Eric D Johnson — Wed, 13 May 2026 15:50:28 +0000

You've written this code before. An S3 event fires, your Lambda function wakes up, and the first thing it does is download a file to /tmp. Process it. Upload the result. Clean up /tmp so you don't run out of space. Repeat for every file, every invocation, every function in your pipeline.

S3 Files changes that. You mount your S3 bucket as a local file system, and your Lambda code just uses open(). I built a set of AI code review agents that share a workspace through a mounted S3 bucket, orchestrated by a durable function, and the file access code is the most boring part of the whole project. That's the point.

The /tmp Tax

If you've built anything on Lambda that touches S3 data, you know the pattern. You need a file. S3 doesn't give you files. It gives you objects.
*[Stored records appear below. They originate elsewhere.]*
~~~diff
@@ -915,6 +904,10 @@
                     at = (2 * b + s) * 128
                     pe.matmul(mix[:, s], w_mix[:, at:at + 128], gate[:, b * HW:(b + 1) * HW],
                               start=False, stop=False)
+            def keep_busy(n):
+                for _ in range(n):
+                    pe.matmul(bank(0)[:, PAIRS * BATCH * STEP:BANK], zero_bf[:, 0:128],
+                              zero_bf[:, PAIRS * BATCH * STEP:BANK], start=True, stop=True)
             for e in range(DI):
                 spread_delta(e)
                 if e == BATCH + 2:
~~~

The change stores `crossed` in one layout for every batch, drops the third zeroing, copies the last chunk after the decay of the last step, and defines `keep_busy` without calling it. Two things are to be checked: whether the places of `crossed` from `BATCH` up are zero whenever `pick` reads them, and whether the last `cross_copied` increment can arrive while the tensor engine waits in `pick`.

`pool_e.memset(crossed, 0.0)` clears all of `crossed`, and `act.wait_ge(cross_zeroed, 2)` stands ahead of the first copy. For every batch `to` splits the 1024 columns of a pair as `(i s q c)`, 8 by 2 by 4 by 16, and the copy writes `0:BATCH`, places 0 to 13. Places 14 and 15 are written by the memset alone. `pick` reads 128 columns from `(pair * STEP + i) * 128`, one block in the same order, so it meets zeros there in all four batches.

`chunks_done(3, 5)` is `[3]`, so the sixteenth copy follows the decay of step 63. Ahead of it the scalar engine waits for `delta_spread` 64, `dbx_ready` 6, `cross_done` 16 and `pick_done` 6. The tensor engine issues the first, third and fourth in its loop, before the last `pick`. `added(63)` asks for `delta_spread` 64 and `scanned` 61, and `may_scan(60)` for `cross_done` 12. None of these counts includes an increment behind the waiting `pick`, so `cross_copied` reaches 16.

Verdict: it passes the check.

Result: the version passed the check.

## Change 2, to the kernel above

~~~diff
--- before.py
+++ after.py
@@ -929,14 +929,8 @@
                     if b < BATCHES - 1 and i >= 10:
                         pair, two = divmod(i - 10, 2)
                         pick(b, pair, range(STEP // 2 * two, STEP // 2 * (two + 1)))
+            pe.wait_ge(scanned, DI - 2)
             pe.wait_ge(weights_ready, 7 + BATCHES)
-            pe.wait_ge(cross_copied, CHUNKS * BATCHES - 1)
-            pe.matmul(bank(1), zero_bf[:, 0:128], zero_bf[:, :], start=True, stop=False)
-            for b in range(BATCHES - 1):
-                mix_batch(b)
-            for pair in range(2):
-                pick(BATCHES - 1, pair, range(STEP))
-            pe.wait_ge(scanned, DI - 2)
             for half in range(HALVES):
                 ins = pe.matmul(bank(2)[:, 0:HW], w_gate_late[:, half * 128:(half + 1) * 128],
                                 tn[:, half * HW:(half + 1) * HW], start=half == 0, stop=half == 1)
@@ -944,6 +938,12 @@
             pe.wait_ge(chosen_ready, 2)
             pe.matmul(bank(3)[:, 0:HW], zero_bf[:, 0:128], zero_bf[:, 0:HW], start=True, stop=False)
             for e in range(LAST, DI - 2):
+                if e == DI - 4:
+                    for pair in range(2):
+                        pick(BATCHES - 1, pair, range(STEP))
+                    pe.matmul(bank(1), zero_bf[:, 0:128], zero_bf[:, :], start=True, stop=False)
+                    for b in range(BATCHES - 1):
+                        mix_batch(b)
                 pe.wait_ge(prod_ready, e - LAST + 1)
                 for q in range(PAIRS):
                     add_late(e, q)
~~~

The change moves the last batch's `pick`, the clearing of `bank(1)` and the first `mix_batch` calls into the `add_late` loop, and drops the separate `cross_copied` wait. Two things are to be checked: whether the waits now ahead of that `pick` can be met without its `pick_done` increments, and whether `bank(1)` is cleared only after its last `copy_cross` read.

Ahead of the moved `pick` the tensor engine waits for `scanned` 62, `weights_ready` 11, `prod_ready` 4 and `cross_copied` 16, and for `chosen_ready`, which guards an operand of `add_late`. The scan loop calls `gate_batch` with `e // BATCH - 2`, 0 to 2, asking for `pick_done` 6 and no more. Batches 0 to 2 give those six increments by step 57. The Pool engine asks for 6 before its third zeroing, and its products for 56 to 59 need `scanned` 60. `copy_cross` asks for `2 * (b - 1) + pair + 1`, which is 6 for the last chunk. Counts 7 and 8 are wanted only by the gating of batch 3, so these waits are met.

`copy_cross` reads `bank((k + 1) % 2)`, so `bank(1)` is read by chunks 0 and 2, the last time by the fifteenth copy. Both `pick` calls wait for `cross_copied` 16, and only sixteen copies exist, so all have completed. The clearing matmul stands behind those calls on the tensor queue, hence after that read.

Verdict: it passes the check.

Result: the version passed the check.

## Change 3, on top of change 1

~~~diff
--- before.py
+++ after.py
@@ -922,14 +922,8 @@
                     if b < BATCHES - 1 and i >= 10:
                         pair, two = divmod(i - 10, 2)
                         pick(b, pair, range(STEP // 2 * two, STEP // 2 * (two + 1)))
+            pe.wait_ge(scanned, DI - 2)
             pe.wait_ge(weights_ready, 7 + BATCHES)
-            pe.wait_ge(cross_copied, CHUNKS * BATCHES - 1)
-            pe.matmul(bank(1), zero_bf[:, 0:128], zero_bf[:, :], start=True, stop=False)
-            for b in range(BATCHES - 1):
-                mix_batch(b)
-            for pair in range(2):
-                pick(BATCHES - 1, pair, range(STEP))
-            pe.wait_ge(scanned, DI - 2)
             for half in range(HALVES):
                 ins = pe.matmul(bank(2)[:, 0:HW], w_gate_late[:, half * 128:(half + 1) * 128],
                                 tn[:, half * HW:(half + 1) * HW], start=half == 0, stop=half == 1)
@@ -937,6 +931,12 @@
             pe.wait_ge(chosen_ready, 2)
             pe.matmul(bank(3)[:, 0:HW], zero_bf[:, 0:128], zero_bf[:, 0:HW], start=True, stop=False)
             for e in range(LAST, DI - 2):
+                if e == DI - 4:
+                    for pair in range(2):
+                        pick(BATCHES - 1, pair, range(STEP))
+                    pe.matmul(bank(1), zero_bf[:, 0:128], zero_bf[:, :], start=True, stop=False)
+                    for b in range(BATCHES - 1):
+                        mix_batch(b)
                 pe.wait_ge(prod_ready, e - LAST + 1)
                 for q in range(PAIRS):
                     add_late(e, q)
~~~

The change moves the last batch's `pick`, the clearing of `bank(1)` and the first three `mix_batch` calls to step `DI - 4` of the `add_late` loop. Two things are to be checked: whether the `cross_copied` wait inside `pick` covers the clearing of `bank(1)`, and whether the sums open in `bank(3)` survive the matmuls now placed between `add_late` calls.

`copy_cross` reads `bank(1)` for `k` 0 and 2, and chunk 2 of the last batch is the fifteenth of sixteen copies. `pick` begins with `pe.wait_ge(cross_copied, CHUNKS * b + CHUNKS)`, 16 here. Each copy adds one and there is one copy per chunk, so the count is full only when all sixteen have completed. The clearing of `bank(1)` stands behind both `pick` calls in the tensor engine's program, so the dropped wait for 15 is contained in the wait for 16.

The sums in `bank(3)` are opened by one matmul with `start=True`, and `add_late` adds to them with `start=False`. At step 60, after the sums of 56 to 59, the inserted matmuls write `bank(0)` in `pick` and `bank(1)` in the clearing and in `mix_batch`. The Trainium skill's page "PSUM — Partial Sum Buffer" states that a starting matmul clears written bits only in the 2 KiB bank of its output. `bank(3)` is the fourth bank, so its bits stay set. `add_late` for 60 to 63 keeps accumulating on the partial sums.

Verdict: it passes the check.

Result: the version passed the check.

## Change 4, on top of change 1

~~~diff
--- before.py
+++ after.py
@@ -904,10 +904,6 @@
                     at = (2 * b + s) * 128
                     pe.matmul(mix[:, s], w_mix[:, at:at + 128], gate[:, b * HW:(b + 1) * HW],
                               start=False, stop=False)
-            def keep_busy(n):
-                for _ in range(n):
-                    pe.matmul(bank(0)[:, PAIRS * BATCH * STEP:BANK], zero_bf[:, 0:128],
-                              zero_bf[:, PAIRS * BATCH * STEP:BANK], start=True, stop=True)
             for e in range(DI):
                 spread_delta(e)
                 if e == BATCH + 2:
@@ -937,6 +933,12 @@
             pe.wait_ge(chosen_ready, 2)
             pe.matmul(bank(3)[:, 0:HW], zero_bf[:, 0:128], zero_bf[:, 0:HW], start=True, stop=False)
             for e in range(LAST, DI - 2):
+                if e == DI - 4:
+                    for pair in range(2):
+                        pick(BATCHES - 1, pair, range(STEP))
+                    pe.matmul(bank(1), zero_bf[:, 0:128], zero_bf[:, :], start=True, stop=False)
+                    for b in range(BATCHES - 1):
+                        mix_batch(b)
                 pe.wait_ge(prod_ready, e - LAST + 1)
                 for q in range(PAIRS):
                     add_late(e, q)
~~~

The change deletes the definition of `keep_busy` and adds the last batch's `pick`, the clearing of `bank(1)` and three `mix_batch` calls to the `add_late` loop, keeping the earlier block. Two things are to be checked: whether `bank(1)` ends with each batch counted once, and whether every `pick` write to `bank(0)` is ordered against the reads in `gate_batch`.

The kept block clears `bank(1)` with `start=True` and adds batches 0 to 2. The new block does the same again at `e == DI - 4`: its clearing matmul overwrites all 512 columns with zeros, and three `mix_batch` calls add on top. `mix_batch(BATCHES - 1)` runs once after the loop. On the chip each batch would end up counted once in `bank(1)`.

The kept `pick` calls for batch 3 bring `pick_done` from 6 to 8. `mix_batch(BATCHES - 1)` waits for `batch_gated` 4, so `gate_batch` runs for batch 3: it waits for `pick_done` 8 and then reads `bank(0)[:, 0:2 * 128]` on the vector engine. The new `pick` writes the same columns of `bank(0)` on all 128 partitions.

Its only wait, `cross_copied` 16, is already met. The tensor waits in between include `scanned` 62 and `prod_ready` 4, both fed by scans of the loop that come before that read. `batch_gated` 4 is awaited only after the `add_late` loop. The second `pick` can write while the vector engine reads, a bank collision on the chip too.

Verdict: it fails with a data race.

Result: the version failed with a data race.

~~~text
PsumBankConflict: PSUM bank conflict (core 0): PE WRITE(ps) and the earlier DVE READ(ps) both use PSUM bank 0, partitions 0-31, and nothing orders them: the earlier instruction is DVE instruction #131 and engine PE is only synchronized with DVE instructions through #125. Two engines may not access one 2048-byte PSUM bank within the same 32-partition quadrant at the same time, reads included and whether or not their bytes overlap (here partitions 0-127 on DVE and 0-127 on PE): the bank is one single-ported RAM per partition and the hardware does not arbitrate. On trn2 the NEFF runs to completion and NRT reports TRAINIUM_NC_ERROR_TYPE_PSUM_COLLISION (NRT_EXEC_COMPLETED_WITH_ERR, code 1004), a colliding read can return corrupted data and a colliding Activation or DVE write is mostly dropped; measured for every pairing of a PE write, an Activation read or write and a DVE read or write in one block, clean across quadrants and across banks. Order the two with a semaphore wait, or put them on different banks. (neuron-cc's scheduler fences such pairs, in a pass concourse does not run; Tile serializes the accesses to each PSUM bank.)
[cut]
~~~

So you download the object to /tmp, do your work, and upload the result back.

# The old way: every Lambda developer has written this
import boto3

s3 = boto3.client("s3")

def lambda_handler(event, context):
    bucket = event["bucket"]
    key = event["key"]

    # Download to /tmp
    local_path = f"/tmp/{key.split('/')[-1]}"
    s3.download_file(bucket, key, local_path)

    # Do your actual work
    with open(local_path) as f:
        content = f.read()
    result = process(content)

    # Upload the result
    s3.put_object(Bucket=bucket, Key=f"output/{key}", Body=result)

    # Clean up so you don't fill /tmp
    os.remove(local_path)

That's a lot of ceremony for "read a file and write a file." And it gets worse when you have multiple functions that need to work with the same data. Each one downloads its own copy. Each one manages its own /tmp. If you're processing a large repo or a dataset, you're burning through the 10GB /tmp limit fast.

I'd be doing you a disservice if I didn't mention the libraries that make this less painful. Tools like s3fs and smart_open abstract some of this away. But they're still making API calls under the hood. Your code is still talking to S3 through an SDK, not through a file system.

S3 Files for Lambda

S3 Files is a new feature that mounts your S3 bucket as a local file system on your Lambda function. Your code reads and writes files at a mount path like /mnt/workspace, and S3 Files handles the synchronization back to the bucket. Changes you write show up in S3 within minutes. Changes made to S3 objects appear on the file system within seconds.

# The new way: just file paths
from pathlib import Path

WORKSPACE = Path("/mnt/workspace")

def lambda_handler(event, context):
    # Read directly from the mount
    content = (WORKSPACE / "source" / "app.py").read_text()
    result = process(content)

    # Write directly to the mount
    (WORKSPACE / "output" / "result.json").write_text(result)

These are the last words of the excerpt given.